— Exercise aim —
Among the entries below, copy every line that carries the word "slice".

— Input data —
•••
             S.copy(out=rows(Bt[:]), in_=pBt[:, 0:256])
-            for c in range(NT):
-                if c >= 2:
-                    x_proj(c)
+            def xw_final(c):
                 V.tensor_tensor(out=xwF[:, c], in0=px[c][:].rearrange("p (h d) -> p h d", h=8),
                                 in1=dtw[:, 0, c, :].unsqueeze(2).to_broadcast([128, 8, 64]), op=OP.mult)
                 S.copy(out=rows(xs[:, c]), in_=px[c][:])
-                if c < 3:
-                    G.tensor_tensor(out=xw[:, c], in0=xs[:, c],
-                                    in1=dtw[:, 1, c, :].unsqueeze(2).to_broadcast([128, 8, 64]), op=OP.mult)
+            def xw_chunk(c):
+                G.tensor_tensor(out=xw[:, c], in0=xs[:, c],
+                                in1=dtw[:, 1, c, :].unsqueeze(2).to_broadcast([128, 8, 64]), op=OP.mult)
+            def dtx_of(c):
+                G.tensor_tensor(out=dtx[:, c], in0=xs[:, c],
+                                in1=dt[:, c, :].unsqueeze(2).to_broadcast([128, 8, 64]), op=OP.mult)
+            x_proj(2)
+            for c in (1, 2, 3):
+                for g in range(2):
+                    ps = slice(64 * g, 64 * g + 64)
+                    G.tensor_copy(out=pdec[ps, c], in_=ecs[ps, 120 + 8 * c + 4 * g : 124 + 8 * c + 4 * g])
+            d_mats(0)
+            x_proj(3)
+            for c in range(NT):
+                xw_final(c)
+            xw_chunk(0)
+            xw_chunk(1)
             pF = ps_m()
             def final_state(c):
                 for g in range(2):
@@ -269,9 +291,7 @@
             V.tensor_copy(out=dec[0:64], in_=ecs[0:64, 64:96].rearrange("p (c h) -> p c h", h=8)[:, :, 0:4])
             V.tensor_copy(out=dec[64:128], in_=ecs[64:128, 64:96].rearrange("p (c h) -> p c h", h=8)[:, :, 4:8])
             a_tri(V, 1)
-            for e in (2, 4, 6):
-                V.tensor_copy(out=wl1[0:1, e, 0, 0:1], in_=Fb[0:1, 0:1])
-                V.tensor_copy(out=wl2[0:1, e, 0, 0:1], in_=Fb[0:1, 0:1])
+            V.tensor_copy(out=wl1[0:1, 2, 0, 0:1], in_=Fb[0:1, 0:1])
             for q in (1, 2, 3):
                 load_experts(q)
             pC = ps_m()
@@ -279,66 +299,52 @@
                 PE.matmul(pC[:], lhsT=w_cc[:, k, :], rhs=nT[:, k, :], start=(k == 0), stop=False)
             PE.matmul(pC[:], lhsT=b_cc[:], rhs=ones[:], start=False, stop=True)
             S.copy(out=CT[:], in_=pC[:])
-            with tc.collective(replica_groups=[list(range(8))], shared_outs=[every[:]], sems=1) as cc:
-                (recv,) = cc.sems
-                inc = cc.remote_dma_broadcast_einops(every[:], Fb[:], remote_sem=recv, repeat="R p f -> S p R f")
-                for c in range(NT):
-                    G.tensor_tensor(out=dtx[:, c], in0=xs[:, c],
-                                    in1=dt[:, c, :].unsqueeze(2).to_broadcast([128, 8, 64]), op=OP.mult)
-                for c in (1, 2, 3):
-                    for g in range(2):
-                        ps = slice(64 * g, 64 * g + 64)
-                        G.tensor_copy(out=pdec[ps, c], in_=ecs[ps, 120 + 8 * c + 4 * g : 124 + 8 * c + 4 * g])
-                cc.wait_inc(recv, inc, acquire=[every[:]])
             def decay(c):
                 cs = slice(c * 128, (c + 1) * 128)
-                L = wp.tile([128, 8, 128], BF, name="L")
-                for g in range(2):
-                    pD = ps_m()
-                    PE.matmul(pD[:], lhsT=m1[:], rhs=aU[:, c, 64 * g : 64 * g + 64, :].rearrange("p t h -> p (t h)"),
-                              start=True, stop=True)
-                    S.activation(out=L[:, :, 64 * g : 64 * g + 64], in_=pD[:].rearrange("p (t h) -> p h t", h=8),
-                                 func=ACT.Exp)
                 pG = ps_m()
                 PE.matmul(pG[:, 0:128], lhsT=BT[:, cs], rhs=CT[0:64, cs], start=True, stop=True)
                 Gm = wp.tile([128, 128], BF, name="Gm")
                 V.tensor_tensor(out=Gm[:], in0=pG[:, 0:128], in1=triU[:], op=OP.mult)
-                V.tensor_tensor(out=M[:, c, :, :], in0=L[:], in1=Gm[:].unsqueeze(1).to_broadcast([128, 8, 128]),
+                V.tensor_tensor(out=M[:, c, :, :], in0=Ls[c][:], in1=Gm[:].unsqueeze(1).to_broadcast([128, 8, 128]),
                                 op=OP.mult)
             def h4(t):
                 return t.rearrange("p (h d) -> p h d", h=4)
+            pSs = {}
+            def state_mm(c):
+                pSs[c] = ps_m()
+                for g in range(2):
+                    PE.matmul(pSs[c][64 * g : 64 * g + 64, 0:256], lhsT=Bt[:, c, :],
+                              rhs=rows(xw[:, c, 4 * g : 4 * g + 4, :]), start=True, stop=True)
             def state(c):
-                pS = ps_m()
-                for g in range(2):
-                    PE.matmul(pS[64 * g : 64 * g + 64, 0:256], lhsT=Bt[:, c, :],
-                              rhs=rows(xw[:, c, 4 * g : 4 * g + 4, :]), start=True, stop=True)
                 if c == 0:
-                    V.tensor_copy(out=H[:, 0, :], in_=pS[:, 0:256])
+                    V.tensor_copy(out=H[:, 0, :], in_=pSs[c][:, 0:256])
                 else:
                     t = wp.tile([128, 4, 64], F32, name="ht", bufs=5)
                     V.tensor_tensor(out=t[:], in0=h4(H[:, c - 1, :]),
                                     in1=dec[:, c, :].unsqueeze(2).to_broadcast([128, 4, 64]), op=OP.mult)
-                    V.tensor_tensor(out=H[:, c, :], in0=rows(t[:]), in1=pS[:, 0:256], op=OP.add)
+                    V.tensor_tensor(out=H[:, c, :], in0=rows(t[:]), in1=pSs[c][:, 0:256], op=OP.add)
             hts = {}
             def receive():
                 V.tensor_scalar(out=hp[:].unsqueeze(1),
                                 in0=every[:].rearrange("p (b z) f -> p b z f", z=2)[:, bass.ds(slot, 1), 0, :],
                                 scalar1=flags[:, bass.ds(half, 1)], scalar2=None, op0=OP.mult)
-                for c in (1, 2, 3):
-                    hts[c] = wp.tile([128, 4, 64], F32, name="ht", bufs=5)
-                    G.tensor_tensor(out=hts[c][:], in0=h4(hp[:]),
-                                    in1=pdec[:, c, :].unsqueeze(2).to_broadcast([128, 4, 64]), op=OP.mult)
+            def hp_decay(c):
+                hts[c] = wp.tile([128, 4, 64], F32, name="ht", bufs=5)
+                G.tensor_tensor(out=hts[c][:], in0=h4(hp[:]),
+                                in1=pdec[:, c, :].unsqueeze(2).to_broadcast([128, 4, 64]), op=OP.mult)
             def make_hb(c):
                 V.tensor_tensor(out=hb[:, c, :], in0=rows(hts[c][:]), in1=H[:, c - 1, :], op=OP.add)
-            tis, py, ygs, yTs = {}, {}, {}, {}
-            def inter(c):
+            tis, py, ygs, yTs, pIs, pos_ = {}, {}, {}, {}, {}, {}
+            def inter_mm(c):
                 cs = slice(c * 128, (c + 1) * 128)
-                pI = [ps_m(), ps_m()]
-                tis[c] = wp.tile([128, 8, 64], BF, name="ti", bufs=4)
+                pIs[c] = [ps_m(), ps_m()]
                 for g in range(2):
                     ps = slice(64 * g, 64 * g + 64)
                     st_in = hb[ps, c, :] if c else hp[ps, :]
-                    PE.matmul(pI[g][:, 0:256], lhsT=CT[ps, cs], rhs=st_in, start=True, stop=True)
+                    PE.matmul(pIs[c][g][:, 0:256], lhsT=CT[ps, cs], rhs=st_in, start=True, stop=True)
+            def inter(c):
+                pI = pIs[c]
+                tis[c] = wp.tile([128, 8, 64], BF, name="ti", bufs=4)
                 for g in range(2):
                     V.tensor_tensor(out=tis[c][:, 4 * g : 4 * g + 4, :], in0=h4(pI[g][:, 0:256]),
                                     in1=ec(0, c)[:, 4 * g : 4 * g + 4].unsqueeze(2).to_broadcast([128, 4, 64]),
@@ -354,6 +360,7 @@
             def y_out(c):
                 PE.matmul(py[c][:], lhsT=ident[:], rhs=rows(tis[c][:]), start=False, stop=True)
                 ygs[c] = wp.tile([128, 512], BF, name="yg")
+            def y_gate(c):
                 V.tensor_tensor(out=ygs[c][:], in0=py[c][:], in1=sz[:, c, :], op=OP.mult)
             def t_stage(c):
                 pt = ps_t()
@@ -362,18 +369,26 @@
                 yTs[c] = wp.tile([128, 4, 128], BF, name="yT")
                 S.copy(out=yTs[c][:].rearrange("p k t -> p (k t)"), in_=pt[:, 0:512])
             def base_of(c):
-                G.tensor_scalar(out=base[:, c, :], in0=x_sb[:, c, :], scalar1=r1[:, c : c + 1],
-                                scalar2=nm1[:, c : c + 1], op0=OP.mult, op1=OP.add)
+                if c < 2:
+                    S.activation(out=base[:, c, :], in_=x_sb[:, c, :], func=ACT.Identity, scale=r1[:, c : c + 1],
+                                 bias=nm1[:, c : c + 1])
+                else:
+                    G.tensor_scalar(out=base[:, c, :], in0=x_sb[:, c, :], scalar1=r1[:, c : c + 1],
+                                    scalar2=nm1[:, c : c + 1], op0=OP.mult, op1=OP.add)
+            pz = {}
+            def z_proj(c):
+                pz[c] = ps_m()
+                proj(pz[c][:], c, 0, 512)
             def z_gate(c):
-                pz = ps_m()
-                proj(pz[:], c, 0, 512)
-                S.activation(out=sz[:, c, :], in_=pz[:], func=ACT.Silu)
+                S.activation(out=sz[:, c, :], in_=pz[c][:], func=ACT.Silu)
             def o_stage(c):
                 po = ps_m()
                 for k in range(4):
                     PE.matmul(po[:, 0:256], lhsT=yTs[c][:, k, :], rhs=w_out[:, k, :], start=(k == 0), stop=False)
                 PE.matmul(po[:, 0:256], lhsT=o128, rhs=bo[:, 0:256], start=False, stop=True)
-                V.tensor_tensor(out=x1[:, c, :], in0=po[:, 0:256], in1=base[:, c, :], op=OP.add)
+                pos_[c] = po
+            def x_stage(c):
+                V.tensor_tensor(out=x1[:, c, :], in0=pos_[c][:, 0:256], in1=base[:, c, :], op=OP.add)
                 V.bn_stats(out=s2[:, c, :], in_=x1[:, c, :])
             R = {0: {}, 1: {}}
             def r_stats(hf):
•••
— Response to the exercise —
+                    ps = slice(64 * g, 64 * g + 64)
-                        ps = slice(64 * g, 64 * g + 64)
                 cs = slice(c * 128, (c + 1) * 128)
                 cs = slice(c * 128, (c + 1) * 128)
                     ps = slice(64 * g, 64 * g + 64)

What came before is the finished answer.